Exercise — Where a line looks odd, keep it as it is and transcribe all the material.

Data supplied —

----

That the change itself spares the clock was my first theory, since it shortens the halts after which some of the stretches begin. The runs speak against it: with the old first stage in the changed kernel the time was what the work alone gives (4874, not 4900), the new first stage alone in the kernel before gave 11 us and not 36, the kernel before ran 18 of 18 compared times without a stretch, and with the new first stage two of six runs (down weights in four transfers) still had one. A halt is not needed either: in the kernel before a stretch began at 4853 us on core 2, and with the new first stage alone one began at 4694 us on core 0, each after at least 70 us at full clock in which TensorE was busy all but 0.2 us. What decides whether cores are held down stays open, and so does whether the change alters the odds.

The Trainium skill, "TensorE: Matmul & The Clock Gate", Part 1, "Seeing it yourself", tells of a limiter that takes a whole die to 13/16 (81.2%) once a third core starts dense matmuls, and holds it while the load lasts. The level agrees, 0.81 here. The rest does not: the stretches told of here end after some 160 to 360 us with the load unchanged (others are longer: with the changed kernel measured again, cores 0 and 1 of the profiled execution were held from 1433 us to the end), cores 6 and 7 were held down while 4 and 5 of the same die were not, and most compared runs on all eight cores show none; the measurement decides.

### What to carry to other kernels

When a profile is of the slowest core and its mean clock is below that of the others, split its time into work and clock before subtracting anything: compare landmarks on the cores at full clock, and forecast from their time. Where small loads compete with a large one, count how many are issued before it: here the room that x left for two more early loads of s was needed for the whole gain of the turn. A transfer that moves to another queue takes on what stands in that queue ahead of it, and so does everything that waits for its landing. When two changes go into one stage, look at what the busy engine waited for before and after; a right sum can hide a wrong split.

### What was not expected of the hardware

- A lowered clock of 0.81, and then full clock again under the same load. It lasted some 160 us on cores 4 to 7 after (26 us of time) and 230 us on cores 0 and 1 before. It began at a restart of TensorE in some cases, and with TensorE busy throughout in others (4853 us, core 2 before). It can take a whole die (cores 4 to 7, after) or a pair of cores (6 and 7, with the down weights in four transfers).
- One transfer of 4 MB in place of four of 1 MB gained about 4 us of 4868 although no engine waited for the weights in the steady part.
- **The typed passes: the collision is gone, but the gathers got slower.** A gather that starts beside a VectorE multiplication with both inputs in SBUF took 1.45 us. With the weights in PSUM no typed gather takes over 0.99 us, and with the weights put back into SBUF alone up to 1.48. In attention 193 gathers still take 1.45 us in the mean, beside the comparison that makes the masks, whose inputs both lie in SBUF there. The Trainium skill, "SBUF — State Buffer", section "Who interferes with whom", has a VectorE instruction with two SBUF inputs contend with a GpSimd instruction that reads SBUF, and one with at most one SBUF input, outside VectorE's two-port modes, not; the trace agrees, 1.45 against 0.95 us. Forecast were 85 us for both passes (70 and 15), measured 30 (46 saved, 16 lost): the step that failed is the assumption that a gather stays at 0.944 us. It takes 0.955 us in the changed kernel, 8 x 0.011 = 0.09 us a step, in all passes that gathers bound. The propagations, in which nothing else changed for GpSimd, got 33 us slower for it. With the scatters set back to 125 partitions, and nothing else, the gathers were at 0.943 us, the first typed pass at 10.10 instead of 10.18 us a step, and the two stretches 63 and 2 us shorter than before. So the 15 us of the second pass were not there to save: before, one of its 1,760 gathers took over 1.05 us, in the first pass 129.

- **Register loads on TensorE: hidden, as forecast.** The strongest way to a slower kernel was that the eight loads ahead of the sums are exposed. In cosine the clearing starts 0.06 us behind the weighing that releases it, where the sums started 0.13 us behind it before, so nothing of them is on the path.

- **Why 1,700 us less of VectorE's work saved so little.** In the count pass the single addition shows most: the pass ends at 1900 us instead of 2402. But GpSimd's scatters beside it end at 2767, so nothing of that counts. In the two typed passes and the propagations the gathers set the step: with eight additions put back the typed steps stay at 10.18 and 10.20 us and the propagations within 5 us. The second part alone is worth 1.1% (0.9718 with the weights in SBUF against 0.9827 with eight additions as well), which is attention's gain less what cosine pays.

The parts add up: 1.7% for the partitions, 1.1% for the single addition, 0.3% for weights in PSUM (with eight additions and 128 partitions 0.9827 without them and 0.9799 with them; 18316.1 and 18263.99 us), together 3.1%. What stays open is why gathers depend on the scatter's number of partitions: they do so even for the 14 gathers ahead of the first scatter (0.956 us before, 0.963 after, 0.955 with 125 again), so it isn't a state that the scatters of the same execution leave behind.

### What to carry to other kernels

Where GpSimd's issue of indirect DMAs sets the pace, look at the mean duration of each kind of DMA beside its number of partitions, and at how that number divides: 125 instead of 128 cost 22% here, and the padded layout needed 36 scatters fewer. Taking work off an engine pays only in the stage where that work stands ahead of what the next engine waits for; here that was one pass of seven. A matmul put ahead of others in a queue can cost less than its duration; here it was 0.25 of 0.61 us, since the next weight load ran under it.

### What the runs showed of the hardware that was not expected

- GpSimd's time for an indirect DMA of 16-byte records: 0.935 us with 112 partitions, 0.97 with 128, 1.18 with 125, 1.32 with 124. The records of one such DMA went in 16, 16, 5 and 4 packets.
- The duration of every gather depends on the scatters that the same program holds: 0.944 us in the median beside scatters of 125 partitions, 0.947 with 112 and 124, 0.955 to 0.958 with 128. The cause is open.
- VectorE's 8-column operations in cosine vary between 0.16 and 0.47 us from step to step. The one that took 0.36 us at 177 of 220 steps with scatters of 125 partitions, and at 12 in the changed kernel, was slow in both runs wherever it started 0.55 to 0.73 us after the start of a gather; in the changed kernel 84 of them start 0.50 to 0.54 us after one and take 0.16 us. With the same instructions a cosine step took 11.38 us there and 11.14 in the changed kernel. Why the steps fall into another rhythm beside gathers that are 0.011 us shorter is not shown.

----

Answer space —
That the change itself spares the clock was my first theory, since it shortens the halts after which some of the stretches begin. The runs speak against it: with the old first stage in the changed kernel the time was what the work alone gives (4874, not 4900), the new first stage alone in the kernel before gave 11 us and not 36, the kernel before ran 18 of 18 compared times without a stretch, and with the new first stage two of six runs (down weights in four transfers) still had one. A halt is not needed either: in the kernel before a stretch began at 4853 us on core 2, and with the new first stage alone one began at 4694 us on core 0, each after at least 70 us at full clock in which TensorE was busy all but 0.2 us. What decides whether cores are held down stays open, and so does whether the change alters the odds.

The Trainium skill, "TensorE: Matmul & The Clock Gate", Part 1, "Seeing it yourself", tells of a limiter that takes a whole die to 13/16 (81.2%) once a third core starts dense matmuls, and holds it while the load lasts. The level agrees, 0.81 here. The rest does not: the stretches told of here end after some 160 to 360 us with the load unchanged (others are longer: with the changed kernel measured again, cores 0 and 1 of the profiled execution were held from 1433 us to the end), cores 6 and 7 were held down while 4 and 5 of the same die were not, and most compared runs on all eight cores show none; the measurement decides.

### What to carry to other kernels

When a profile is of the slowest core and its mean clock is below that of the others, split its time into work and clock before subtracting anything: compare landmarks on the cores at full clock, and forecast from their time. Where small loads compete with a large one, count how many are issued before it: here the room that x left for two more early loads of s was needed for the whole gain of the turn. A transfer that moves to another queue takes on what stands in that queue ahead of it, and so does everything that waits for its landing. When two changes go into one stage, look at what the busy engine waited for before and after; a right sum can hide a wrong split.

### What was not expected of the hardware

- A lowered clock of 0.81, and then full clock again under the same load. It lasted some 160 us on cores 4 to 7 after (26 us of time) and 230 us on cores 0 and 1 before. It began at a restart of TensorE in some cases, and with TensorE busy throughout in others (4853 us, core 2 before). It can take a whole die (cores 4 to 7, after) or a pair of cores (6 and 7, with the down weights in four transfers).
- One transfer of 4 MB in place of four of 1 MB gained about 4 us of 4868 although no engine waited for the weights in the steady part.
- **The typed passes: the collision is gone, but the gathers got slower.** A gather that starts beside a VectorE multiplication with both inputs in SBUF took 1.45 us. With the weights in PSUM no typed gather takes over 0.99 us, and with the weights put back into SBUF alone up to 1.48. In attention 193 gathers still take 1.45 us in the mean, beside the comparison that makes the masks, whose inputs both lie in SBUF there. The Trainium skill, "SBUF — State Buffer", section "Who interferes with whom", has a VectorE instruction with two SBUF inputs contend with a GpSimd instruction that reads SBUF, and one with at most one SBUF input, outside VectorE's two-port modes, not; the trace agrees, 1.45 against 0.95 us. Forecast were 85 us for both passes (70 and 15), measured 30 (46 saved, 16 lost): the step that failed is the assumption that a gather stays at 0.944 us. It takes 0.955 us in the changed kernel, 8 x 0.011 = 0.09 us a step, in all passes that gathers bound. The propagations, in which nothing else changed for GpSimd, got 33 us slower for it. With the scatters set back to 125 partitions, and nothing else, the gathers were at 0.943 us, the first typed pass at 10.10 instead of 10.18 us a step, and the two stretches 63 and 2 us shorter than before. So the 15 us of the second pass were not there to save: before, one of its 1,760 gathers took over 1.05 us, in the first pass 129.

- **Register loads on TensorE: hidden, as forecast.** The strongest way to a slower kernel was that the eight loads ahead of the sums are exposed. In cosine the clearing starts 0.06 us behind the weighing that releases it, where the sums started 0.13 us behind it before, so nothing of them is on the path.

- **Why 1,700 us less of VectorE's work saved so little.** In the count pass the single addition shows most: the pass ends at 1900 us instead of 2402. But GpSimd's scatters beside it end at 2767, so nothing of that counts. In the two typed passes and the propagations the gathers set the step: with eight additions put back the typed steps stay at 10.18 and 10.20 us and the propagations within 5 us. The second part alone is worth 1.1% (0.9718 with the weights in SBUF against 0.9827 with eight additions as well), which is attention's gain less what cosine pays.

The parts add up: 1.7% for the partitions, 1.1% for the single addition, 0.3% for weights in PSUM (with eight additions and 128 partitions 0.9827 without them and 0.9799 with them; 18316.1 and 18263.99 us), together 3.1%. What stays open is why gathers depend on the scatter's number of partitions: they do so even for the 14 gathers ahead of the first scatter (0.956 us before, 0.963 after, 0.955 with 125 again), so it isn't a state that the scatters of the same execution leave behind.

### What to carry to other kernels

Where GpSimd's issue of indirect DMAs sets the pace, look at the mean duration of each kind of DMA beside its number of partitions, and at how that number divides: 125 instead of 128 cost 22% here, and the padded layout needed 36 scatters fewer. Taking work off an engine pays only in the stage where that work stands ahead of what the next engine waits for; here that was one pass of seven. A matmul put ahead of others in a queue can cost less than its duration; here it was 0.25 of 0.61 us, since the next weight load ran under it.

### What the runs showed of the hardware that was not expected

- GpSimd's time for an indirect DMA of 16-byte records: 0.935 us with 112 partitions, 0.97 with 128, 1.18 with 125, 1.32 with 124. The records of one such DMA went in 16, 16, 5 and 4 packets.
- The duration of every gather depends on the scatters that the same program holds: 0.944 us in the median beside scatters of 125 partitions, 0.947 with 112 and 124, 0.955 to 0.958 with 128. The cause is open.
- VectorE's 8-column operations in cosine vary between 0.16 and 0.47 us from step to step. The one that took 0.36 us at 177 of 220 steps with scatters of 125 partitions, and at 12 in the changed kernel, was slow in both runs wherever it started 0.55 to 0.73 us after the start of a gather; in the changed kernel 84 of them start 0.50 to 0.54 us after one and take 0.16 us. With the same instructions a cosine step took 11.38 us there and 11.14 in the changed kernel. Why the steps fall into another rhythm beside gathers that are 0.011 us shorter is not shown.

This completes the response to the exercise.